I think the space $W$ should be defined a partial order $\leq$ and zero element $0$ firstly and satisfy:
- If $a\leq b$ then $ca\leq cb$, $\forall a,b\in W$ and $0\leq c\in W$.
- If $a\leq b$ then $a-b\leq 0$.
Secondly, a multiply operator $\cdot$ should be defined in $W$ and satisfy $0\leq a\cdot a\stackrel{\triangle}{=}a^2$ for $\forall a\in W$. Also, the inverse operator of $\cdot$ should be defined in $W$ (Alternatively, the inverse element is defined in $W$). That is, if $ab=c$ then $c\stackrel{\triangle}{=}a/b$ for $\forall a,b,c\in W$ and $b\neq 0$ where $/$is the inverse operator of $\cdot$. What is more, these operators should be closed in $W$. Say, if $\forall a,b\in W$ then $a\cdot b\in W$ and $a/b\in W$ if $b\neq 0$. Finally, the operators $\cdot$ and /should satisfy commutative law.
Thirdly, there should have a multiply operator between the elements from $W$ and $V$ because we will define inner product by using this operator.

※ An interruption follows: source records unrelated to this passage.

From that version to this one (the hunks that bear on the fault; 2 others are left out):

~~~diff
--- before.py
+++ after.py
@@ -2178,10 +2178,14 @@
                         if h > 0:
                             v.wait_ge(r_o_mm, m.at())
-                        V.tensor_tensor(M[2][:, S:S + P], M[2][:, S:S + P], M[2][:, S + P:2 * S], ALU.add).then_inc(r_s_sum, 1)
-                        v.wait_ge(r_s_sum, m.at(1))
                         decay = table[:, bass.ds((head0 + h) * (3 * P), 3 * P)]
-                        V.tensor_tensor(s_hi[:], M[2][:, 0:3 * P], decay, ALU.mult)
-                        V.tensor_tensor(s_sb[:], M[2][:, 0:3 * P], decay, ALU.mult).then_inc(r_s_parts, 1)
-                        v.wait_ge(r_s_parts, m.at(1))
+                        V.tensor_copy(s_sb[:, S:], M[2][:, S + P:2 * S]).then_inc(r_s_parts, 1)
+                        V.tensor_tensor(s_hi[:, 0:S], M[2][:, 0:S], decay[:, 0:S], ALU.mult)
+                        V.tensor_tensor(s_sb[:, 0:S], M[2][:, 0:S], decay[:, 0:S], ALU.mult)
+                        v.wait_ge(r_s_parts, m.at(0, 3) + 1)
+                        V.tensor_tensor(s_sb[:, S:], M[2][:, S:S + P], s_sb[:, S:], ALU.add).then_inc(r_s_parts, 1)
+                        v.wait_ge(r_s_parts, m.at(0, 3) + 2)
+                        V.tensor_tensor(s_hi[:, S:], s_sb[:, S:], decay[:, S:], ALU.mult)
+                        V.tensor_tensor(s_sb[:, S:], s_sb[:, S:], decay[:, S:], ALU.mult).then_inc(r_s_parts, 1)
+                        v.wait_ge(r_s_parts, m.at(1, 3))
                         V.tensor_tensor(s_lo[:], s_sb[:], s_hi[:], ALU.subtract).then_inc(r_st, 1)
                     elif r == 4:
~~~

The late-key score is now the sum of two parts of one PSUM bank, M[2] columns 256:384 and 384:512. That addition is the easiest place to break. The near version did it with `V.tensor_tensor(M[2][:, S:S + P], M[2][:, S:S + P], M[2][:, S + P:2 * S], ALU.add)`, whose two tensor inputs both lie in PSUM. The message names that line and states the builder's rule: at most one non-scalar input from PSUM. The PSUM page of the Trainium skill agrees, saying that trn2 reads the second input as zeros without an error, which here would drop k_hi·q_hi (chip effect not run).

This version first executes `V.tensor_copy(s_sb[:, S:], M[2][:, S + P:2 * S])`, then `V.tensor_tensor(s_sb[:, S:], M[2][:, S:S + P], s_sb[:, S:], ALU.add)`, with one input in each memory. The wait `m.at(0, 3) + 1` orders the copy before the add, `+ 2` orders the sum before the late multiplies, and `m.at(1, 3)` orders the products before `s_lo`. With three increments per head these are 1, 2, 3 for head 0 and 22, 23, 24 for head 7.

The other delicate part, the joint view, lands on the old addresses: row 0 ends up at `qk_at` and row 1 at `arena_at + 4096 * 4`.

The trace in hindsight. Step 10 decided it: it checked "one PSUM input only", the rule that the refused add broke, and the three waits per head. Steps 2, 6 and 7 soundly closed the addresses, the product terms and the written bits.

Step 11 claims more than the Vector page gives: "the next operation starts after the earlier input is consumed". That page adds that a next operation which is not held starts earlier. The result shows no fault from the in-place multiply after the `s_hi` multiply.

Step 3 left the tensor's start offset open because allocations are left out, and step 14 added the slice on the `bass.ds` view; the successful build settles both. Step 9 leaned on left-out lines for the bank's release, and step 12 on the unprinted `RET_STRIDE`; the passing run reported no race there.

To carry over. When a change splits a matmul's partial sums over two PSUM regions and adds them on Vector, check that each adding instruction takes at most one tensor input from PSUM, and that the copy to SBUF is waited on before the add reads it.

What is more, to hold the Cauchy-Schwarz inequality, the properties of inner product is important. I believe the Cauchy-Schwarz inequality is valid in a space which define a inner product whose definition is classical. In another word, if a space $V$ have been defined a inner product $(*,*)$ (say, a bilinear form that $V\times V\rightarrow W$) satisfy the following conditions:
- Commutative: $(x,y)=(y,x)$, $\forall x,y\in V$ (If V is a complex space, the right hand side should be dual. But for the sake of simplicity, we ignore it here.)
- Linearity: $(\alpha x+\beta y, z)=\alpha(x,z)+\beta(y,z)$, $\forall x,y,z\in V$ and $\alpha,\beta\in W$.
- Positive define: $(x,x)\geq0$, $\forall x\in V$. The equal sign is valid iff $x=0$ is valid where $0$ donate the zero element in $W$.
Then, by this definition, the Cauchy-Schwarz inequality is valid. The proof are as follow:
For $\forall\lambda\in W$ and $\forall x,y \in V$, we have:
\begin{equation}
0\leq (x+\lambda y,x+\lambda y)=(x,x)+2\lambda(x,y)+\lambda^2(y,y)
\end{equation}
If $y=0$, that is a trivial case and Cauchy-Schwarz inequality is valid obviously. If $y\neq 0$, let $\lambda=-(x,y)/(y,y)$ then we have:
\begin{equation}
0\leq(x,x)-2(x,y)^2/(y,y)+(x,y)^2/(y,y)^2(y,y)\\
(x,y)^2\leq (x,x)(y,y)
\end{equation}
This is the Cauchy-Schwarz inequality.
In fact, Cauchy-Schwarz inequality imply that the inner product of two elements is less than the their product of length because there is an angle between them. And $W$ is a space to measure the inner product of $V$. So I think the conditions I assume at start is reasonable.
Best Answer
This is true even if $v\otimes v$ is singular, provided that you replace $(v\otimes v)^{-1}$ by the Moore-Penrose pseudo-inverse $(v\otimes v)^+$. For each integer $k$, let $U_k=\pmatrix{\sqrt{b_1}u_1&\sqrt{b_2}u_2&\cdots&\sqrt{b_k}u_k}$ and define $V_k$ analogously. Then $$ U_kU_k^T-U_kV_k^T(V_kV_k^T)^+V_kU_k^T =U_k\left[I_k-V_k^T(V_kV_k^T)^+V_k\right]U_k^T.\tag{1} $$ Since $I_k-V_k^T(V_kV_k^T)^+V_k$ is an orthogonal projection, both sides on $(1)$ are positive semidefinite. Pass $k$ to the limit, we obtain $u\otimes u-(u\otimes v)(v\otimes v)^+(v\otimes u)\succeq0$.